Collaboration, not centralization is the new playbook

This week I participated in an informative event that Cloudera hosted with TechCrunch: Data and the Culture Transformation. The event was moderated by tech industry analyst Maribel Lopez, and we were joined by Shirley Collie, chief health analytics actuary at Discovery Health in South Africa. The conversations focused on how company data cultures are rapidly evolving and delivering new levels of value to businesses with the emergence of data ecosystems.

In more basic terms: we talked about how data is becoming a team sport. 

There are two major shifts happening that are driving this change. One is the macro story, the big picture. Companies are relying more and more on data to make critical business decisions. Just about every company wants to become data driven, but doing so is becoming ever more complicated. The volume of available data is exploding, and businesses need to power hundreds of initiatives, often simultaneously—and each initiative needs access to precisely the right data at the right time. I’m sure you can relate. 

The second shift is at the micro level, within every business down to the team level. Modern data-driven organizations have realized that taking control of their data has to happen locally, within small, agile teams. This requires product thinking – decentralizing control of data and reducing dependencies—and all of this must happen without ever sacrificing security and governance. These smaller teams are now able to collaborate more easily with other small teams, creating greater efficiencies and an increased ability to scale. Through this collaboration, these agile teams are now better able to solve real business problems with data because they have fast, self-service access to reliable data wherever it resides and whatever the source. It’s this level of access across the organization that is driving real value for companies. 
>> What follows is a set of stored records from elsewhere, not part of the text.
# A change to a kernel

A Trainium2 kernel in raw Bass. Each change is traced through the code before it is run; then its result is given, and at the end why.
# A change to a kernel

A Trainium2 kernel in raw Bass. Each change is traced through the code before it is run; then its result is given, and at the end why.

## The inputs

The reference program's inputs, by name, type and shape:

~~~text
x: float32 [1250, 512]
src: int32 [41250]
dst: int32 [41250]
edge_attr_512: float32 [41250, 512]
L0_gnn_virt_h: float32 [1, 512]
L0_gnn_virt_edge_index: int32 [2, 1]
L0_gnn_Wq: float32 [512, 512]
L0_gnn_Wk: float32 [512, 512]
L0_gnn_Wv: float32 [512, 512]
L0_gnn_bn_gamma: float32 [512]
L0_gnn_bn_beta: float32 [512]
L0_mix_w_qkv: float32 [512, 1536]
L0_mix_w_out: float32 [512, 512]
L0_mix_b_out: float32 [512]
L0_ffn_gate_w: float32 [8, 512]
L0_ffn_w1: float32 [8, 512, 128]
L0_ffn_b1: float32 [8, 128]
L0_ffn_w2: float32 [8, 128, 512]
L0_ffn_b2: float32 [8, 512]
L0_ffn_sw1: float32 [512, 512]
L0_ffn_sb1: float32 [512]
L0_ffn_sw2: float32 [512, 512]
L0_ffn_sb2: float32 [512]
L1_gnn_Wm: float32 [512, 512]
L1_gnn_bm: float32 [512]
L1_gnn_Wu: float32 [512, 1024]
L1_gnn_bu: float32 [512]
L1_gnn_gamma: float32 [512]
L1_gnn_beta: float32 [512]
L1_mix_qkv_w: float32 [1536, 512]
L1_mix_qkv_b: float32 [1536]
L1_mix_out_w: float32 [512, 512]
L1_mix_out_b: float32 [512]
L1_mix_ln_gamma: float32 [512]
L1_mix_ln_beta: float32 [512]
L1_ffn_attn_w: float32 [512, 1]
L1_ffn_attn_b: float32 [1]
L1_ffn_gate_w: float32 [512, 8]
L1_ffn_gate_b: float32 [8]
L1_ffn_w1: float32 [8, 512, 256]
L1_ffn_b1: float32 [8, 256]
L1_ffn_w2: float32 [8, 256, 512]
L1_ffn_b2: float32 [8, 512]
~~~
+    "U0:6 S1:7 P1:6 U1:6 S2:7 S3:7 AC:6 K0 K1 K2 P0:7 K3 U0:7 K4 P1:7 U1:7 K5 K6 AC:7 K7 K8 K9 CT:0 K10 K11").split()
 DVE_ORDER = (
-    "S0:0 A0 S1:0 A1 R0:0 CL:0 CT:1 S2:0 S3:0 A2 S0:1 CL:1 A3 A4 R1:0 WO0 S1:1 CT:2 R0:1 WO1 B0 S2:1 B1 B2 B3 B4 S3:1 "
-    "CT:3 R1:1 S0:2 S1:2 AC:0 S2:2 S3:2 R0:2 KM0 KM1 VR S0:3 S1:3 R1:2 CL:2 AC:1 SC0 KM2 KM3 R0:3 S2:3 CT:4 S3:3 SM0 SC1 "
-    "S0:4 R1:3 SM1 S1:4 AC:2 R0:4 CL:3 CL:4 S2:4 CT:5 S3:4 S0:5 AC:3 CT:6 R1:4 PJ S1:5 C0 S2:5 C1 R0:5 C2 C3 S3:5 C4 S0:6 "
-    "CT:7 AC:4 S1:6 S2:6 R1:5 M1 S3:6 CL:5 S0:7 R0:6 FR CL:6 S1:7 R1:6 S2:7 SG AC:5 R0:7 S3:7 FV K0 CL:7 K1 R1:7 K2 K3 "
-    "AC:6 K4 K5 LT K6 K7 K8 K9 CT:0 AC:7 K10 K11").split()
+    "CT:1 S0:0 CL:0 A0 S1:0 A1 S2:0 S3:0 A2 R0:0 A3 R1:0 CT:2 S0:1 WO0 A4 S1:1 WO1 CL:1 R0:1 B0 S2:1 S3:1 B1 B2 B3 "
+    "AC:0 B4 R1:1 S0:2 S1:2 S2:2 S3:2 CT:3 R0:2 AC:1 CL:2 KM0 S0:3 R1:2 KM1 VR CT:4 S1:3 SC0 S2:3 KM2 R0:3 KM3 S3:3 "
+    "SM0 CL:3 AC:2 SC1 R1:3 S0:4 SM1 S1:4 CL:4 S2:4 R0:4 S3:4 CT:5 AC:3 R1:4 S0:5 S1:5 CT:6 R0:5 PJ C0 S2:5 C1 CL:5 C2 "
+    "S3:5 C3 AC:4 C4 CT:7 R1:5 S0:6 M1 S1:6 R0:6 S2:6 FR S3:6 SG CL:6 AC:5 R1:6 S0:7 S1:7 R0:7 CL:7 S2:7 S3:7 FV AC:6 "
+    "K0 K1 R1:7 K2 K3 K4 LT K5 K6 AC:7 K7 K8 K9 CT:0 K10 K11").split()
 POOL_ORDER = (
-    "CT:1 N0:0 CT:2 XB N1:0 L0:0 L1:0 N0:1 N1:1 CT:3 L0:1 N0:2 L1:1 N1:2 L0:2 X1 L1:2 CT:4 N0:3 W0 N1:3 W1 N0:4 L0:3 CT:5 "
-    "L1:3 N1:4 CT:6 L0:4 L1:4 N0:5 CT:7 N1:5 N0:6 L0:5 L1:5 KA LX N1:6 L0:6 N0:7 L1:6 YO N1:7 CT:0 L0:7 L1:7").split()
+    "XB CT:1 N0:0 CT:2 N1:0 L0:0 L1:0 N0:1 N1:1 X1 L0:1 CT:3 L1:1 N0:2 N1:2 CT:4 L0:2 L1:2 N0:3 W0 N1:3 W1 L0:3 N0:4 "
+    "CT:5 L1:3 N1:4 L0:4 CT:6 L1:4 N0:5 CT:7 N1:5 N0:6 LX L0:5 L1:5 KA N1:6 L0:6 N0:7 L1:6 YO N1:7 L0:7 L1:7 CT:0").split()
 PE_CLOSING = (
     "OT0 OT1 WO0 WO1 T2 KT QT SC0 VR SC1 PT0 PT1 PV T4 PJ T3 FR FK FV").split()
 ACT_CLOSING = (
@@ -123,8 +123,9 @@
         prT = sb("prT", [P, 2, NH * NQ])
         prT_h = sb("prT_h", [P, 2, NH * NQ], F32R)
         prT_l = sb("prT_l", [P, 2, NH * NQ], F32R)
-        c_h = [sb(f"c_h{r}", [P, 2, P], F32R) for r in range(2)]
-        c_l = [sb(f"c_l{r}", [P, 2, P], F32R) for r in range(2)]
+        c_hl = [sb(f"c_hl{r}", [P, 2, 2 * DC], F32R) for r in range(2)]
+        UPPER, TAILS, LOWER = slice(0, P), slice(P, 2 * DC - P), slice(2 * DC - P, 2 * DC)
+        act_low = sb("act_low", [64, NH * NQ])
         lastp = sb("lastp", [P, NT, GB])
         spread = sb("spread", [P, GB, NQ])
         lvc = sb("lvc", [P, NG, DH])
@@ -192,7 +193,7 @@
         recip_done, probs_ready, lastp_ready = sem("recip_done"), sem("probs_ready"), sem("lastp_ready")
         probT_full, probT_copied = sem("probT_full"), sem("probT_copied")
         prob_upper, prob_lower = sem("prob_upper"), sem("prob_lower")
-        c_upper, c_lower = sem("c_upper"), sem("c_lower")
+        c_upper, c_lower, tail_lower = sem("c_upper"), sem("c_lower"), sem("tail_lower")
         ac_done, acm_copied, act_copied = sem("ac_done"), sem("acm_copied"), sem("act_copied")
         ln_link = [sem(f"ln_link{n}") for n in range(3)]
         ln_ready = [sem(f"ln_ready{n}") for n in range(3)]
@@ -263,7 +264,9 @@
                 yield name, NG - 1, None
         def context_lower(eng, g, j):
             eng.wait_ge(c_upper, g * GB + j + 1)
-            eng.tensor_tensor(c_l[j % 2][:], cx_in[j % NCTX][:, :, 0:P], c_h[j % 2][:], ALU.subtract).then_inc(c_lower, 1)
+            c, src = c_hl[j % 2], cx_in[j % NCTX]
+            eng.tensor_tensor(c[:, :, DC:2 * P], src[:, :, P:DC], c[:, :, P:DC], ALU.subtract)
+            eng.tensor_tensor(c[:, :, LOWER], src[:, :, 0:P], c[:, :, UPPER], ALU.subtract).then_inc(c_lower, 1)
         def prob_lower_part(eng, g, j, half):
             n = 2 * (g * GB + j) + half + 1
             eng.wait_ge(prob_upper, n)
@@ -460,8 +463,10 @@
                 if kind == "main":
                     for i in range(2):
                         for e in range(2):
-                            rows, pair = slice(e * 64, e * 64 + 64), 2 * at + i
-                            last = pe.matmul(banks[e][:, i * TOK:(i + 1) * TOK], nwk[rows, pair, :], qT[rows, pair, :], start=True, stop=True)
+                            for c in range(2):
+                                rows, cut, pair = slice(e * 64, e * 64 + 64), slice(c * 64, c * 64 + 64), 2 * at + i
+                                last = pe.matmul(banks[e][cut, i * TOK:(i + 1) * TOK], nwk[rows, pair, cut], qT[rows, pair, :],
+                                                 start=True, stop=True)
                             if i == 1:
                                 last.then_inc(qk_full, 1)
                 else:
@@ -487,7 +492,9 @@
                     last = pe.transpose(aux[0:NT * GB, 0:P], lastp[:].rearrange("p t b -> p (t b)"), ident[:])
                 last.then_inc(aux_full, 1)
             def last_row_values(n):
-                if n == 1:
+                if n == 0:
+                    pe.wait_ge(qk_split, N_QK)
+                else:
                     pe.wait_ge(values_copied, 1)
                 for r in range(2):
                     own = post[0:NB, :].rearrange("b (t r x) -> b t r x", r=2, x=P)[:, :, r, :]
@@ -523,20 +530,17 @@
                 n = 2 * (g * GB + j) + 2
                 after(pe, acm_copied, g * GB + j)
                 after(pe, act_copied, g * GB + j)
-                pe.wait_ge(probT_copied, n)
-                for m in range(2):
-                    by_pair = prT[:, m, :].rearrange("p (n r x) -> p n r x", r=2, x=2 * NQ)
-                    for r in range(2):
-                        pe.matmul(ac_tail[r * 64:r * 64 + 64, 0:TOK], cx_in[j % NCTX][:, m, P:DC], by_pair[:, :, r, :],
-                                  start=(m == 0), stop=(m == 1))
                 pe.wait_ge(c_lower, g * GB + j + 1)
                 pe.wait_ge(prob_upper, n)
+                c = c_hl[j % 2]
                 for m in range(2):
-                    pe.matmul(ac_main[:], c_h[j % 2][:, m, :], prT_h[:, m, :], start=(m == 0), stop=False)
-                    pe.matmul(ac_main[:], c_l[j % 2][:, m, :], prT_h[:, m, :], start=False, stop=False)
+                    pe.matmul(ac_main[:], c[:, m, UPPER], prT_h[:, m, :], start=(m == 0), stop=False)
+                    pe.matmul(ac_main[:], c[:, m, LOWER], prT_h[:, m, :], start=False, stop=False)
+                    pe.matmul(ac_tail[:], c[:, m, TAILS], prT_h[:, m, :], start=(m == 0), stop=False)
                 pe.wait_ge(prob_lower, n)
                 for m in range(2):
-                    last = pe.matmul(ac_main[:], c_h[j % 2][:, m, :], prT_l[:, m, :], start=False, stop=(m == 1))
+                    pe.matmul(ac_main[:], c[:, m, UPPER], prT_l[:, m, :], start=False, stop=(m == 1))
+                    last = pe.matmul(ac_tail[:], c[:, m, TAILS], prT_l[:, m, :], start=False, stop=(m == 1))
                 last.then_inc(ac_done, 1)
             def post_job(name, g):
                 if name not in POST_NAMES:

The technology foundation for this is enabling a single view of a data set across every line of business, every country, and every device where the data set is used. Once you’ve created the processes and infrastructure to leverage all the data sources you have access to, you’re ready to advance to connected and collaborative ecosystems. One example is an insurance customer of ours that used to offer auto insurance only in very limited tiers of coverage, like $150,000 or $300,000, because that’s all their actuarial models were set up to do for decades. The challenge they brought to us was, “What if we could offer a customer $87,500 worth of coverage, or some other very specific amount that they wanted?” Along with, “What if we could tune the rates at the zipcode level instead of the state level?” Behind these questions were huge assumptions in the volumes of data they had to process and the responsiveness that they needed from their analytic models. By understanding their business goals, we were able to help them design a data strategy around it.

What is a collaborative data ecosystem? Maribel did an excellent job explaining it: it’s a platform that combines data from numerous providers and builds value through the use of processed data sets. These data sets could be from open data sources or multiple parties within an industry, or they can cut across sectors, data domains, and value chains. This is all possible today, and this culture transformation is happening right now.

Wherever you are on the data journey, collaboration is key, just as it is in team sports. Whatever side of the data exchange you’re on, partner up—within your organization, across teams, and with your data and cloud vendors. You’re all in this together. And we’re with you every step of the way.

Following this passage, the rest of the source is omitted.